Childhood

Lar Collicott: An exploration of Filmmaking Through Time

The first movie that I remember seeing inside a theatre was Disney’s “The AristoCats” back in 1970.  I was a first wave Gen X, a naive little 5-year old at the time and I couldn’t stop thinking about that movie for days and days.  I played it back in my imagination over and over again with the absolute certainty that it was real.  That bad butler!  Those poor kittens!  I saw magic, but didn’t know what it was.

Fast forward 8 years and I was still kind of naive.  My immediate family wasn’t overly religious, but a large portion of extended family were definitely on the zealous end of that particular spectrum and they were solidly in the “thou shalt not” crowd. Thou shalt not do this; thou shalt not do that; thou shalt not do all this other stuff.  They weren’t Netflix documentary religious types or anything like that, but I was well informed about the “not” list.  

Thou shalt not go to the movies - which I’m sure you already guessed - was a big one.  That caused me some abject terror when I was told to take my younger brother and our cousin to see “Battlestar Galactica” in 1978, but much to my surprise and relief I did not burst into flames.

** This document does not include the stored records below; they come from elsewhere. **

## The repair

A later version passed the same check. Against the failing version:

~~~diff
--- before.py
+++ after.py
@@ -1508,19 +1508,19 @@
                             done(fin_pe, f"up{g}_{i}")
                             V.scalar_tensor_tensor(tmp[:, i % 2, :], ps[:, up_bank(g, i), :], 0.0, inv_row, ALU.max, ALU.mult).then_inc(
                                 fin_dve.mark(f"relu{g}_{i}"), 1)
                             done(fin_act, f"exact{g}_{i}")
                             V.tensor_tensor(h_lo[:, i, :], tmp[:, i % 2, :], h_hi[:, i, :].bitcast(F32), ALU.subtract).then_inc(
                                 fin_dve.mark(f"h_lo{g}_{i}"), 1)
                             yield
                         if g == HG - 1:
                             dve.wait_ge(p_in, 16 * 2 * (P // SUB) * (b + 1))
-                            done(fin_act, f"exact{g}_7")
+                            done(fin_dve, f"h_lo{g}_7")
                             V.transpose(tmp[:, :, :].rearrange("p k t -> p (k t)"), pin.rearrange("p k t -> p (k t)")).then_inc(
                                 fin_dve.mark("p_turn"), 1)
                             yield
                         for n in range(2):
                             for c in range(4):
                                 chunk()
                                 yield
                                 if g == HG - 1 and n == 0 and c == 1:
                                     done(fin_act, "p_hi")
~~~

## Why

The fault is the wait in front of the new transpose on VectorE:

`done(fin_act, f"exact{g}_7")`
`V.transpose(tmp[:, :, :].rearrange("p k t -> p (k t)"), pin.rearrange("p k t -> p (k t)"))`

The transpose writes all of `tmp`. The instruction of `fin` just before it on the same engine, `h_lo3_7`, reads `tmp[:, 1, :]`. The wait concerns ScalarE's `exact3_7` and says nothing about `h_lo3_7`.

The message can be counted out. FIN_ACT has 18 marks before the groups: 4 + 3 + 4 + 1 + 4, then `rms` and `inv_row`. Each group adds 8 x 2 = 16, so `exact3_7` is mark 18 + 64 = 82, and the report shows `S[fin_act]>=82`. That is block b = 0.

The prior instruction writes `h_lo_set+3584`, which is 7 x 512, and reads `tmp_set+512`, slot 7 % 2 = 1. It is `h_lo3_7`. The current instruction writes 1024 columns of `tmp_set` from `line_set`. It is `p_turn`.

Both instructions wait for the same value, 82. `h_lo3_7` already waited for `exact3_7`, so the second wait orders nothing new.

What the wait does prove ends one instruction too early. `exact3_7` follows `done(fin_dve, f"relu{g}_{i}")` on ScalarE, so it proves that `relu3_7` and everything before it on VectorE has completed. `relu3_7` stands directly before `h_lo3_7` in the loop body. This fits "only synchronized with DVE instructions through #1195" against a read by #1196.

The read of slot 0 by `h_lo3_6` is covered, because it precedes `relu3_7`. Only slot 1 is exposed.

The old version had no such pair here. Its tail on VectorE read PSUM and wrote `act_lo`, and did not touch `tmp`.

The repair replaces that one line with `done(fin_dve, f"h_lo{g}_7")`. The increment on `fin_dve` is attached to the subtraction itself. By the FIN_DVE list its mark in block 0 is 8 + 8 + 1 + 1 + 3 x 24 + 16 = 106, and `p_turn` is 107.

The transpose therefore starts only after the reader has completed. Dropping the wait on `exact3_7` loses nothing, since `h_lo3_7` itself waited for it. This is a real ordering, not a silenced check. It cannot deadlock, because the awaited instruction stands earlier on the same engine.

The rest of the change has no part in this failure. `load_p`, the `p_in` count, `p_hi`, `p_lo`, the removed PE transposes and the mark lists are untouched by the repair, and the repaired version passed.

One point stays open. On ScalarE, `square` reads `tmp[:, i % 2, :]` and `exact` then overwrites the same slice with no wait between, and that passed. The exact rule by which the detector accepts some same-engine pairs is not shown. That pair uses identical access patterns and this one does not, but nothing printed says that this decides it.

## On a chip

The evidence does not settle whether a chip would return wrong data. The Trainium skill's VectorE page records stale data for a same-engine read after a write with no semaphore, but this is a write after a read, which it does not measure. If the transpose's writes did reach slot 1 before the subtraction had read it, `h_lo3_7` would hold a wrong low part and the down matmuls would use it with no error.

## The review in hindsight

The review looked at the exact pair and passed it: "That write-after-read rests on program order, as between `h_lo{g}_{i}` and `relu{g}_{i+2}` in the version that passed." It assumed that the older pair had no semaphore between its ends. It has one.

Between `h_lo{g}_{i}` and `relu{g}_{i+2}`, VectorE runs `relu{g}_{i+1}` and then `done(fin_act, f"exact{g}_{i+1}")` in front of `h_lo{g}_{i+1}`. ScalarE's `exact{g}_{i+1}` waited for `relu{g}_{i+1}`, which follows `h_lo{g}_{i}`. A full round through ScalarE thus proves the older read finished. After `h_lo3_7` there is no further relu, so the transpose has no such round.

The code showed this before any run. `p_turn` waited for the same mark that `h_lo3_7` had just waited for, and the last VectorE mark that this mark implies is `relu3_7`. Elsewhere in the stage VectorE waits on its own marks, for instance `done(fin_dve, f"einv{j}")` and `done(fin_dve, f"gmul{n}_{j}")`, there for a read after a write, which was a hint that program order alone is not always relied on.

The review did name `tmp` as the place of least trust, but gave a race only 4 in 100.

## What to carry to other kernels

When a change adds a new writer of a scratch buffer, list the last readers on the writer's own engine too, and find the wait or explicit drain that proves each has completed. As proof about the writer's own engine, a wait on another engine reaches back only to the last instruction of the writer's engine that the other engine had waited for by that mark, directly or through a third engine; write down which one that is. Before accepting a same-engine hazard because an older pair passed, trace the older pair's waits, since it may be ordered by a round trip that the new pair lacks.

A lot of things have happened and a lot of things have changed since then, but I still love “The AristoCats” and I can belt out most of the song “Everybody Wants To Be A Cat”.  “Battlestar Galactica” is awfully dated by today’s standards, but it got a pretty cool remake and I think that somewhere along the line I did too.

I made my first film somewhere around 2010 to give my US coworkers a look into an event I was part of here in Fredericton.  I didn’t really think about it as a half hour documentary at the time, but it was and I loved doing it, so I did it again the following year.

Filmmaking just sort of happened after that.  It was a squirrel with a shiny object and I chased it, eventually arriving at the NB Filmmakers’ Co-op looking for more.

I already have a career, so filmmaking isn’t a job for me or something I have to do to pay the bills.  It began as something I did to have fun, to relax and to be creative, but I eventually came to see it as something else as well.  In a film, I can explore ideas and questions that I am not sure how to articulate otherwise and along the way I have been fortunate to meet some great people who wanted to do some crazy things.  Together we have had a great deal of fun telling scary stories and they became important parts of my life and I love them all very much.

I think I finally laid aside the naivety of my early life although it lasted longer into adulthood than I care to admit.  Some of it I shed on my own and some of it was carved away by others, but when I make a movie I feel connected back to the awestruck little 5-year old boy I used to be.